Have you received e-mail from Charles Michel lately?


There has been a great deal of commotion recently in the Netherlands about spoofing, in particular about the technique used to send e-mails from someone else’s e-mail address. A research platform disclosed that there was something wrong with the security of  TweedeKamer.nl the domain of the lower house of parliament. E-mails sent from there are relatively easy to forge. 

The same applied to websites of ministries and energy companies. Just days later, it turned out that several federal and Flemish domains such as fgov.be are susceptible to the same problem, and that it is not difficult at all to send e-mails that purportedly come from prime minister Charles Michel, for instance.  

How do you arm yourself against e-mail spoofing?

Jeroen Baert, a computer scientist at the KU Leuven, investigated the matter and found that there are in fact ‘false’ e-mail addresses, identical to those of prime minister Charles Michel, minister of the interior and security Jan Jambon and state secretary Theo Francken.  

With correct settings, the ‘real’ e-mail server checks whether someone is authorized to use an e-mail address as a sender, but this protection may be set poorly or not at all.  

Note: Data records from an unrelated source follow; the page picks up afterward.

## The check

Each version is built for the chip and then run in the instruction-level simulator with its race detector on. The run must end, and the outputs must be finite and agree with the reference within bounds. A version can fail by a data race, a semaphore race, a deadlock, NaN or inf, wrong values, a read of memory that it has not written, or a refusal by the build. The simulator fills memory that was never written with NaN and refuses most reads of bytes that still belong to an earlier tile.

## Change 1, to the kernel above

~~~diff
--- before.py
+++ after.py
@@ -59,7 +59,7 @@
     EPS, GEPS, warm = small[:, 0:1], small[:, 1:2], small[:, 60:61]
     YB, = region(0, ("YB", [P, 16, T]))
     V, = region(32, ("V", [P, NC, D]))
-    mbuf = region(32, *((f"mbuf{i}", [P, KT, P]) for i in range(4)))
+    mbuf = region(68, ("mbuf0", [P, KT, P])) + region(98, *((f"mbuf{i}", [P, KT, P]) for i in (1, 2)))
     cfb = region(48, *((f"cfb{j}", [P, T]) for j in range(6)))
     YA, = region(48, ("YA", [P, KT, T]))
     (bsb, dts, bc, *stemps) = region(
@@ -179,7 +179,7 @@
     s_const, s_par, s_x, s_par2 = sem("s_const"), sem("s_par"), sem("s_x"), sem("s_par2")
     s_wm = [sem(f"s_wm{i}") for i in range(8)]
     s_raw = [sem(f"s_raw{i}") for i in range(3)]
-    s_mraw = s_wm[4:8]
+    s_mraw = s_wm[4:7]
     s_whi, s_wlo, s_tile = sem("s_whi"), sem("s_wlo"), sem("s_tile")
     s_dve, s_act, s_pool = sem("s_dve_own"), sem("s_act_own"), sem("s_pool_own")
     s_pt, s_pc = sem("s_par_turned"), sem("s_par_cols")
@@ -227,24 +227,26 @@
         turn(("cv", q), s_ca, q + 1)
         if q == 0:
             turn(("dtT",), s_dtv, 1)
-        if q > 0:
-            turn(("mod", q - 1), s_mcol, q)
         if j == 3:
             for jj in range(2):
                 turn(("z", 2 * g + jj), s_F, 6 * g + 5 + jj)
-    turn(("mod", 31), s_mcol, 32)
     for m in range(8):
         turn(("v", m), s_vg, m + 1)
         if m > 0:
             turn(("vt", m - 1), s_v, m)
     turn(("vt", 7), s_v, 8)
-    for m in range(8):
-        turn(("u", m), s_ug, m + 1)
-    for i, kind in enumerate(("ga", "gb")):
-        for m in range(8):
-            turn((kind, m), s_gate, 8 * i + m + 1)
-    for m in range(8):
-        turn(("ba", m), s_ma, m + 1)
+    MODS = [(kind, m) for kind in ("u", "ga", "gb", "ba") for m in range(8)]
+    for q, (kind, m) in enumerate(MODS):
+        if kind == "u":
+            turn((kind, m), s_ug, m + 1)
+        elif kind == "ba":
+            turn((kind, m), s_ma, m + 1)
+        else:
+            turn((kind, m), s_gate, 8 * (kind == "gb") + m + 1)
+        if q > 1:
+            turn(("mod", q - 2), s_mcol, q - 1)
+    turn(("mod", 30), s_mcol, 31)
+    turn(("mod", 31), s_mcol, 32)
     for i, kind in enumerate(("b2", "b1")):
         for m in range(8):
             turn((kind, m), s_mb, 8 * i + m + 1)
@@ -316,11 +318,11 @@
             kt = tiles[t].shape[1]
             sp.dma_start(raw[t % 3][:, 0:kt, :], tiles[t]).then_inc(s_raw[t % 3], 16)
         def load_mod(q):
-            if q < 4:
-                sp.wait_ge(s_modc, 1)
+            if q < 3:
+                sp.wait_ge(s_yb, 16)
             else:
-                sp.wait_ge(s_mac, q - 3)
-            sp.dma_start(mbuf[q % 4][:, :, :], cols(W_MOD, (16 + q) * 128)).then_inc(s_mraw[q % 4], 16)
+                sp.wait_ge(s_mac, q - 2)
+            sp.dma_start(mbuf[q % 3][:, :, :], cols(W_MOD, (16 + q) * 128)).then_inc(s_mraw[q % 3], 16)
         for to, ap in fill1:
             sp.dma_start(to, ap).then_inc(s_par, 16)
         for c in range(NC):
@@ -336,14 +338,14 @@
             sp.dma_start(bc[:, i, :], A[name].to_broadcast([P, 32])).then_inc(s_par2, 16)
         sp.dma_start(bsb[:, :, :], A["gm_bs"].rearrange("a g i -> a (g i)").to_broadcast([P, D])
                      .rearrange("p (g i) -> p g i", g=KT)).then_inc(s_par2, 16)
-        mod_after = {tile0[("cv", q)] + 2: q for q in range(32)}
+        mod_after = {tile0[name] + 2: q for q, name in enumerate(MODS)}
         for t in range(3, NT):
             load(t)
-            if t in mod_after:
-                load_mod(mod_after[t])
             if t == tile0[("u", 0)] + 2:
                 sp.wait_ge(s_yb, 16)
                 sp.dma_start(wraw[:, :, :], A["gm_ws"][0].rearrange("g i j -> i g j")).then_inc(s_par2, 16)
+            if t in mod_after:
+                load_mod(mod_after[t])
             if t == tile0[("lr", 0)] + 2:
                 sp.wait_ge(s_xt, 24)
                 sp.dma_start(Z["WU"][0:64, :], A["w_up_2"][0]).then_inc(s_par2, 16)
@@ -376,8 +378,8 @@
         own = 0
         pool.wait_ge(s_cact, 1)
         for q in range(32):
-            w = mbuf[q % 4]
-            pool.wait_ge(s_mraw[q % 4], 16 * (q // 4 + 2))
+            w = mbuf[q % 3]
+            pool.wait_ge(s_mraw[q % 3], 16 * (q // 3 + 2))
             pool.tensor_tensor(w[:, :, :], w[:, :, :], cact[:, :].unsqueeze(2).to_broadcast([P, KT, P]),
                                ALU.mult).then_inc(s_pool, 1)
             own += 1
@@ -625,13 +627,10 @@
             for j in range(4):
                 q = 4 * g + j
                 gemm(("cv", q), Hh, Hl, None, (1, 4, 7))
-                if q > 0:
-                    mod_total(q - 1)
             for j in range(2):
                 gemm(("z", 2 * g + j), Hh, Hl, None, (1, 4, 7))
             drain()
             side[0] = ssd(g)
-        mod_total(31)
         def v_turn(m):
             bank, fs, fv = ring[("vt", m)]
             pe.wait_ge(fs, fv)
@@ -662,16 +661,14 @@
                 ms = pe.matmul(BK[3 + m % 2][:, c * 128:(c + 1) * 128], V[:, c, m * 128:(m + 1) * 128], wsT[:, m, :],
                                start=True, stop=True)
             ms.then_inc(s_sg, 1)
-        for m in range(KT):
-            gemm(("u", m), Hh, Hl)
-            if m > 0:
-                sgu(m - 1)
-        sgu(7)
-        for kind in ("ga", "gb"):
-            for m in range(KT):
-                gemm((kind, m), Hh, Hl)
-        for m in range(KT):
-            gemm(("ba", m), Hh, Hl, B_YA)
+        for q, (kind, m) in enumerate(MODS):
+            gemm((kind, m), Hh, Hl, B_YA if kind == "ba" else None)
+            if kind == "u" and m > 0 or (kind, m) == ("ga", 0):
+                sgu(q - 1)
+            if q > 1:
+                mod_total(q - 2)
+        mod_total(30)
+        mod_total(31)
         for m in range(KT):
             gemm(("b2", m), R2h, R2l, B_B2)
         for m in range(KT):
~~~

To counteract e-mail spoofing, the recipient or organization can validate the sender’s identity. This is called e-mail authentication. Various techniques have been developed over the years for that purpose.  

Sender Policy Framework

Sender Policy Framework (SPF) is one of the techniques used to counter spoofing. As the registrant, you use it to indicate which mail servers can send e-mails on behalf of that domain name.

The SPF record is a sort of recommendation from the domain name owner to the recipients of his e-mail. The message contains information about the mail servers that are authorized to handle outgoing mail for that domain. It is added as a TXT record to the DNS zone concerned.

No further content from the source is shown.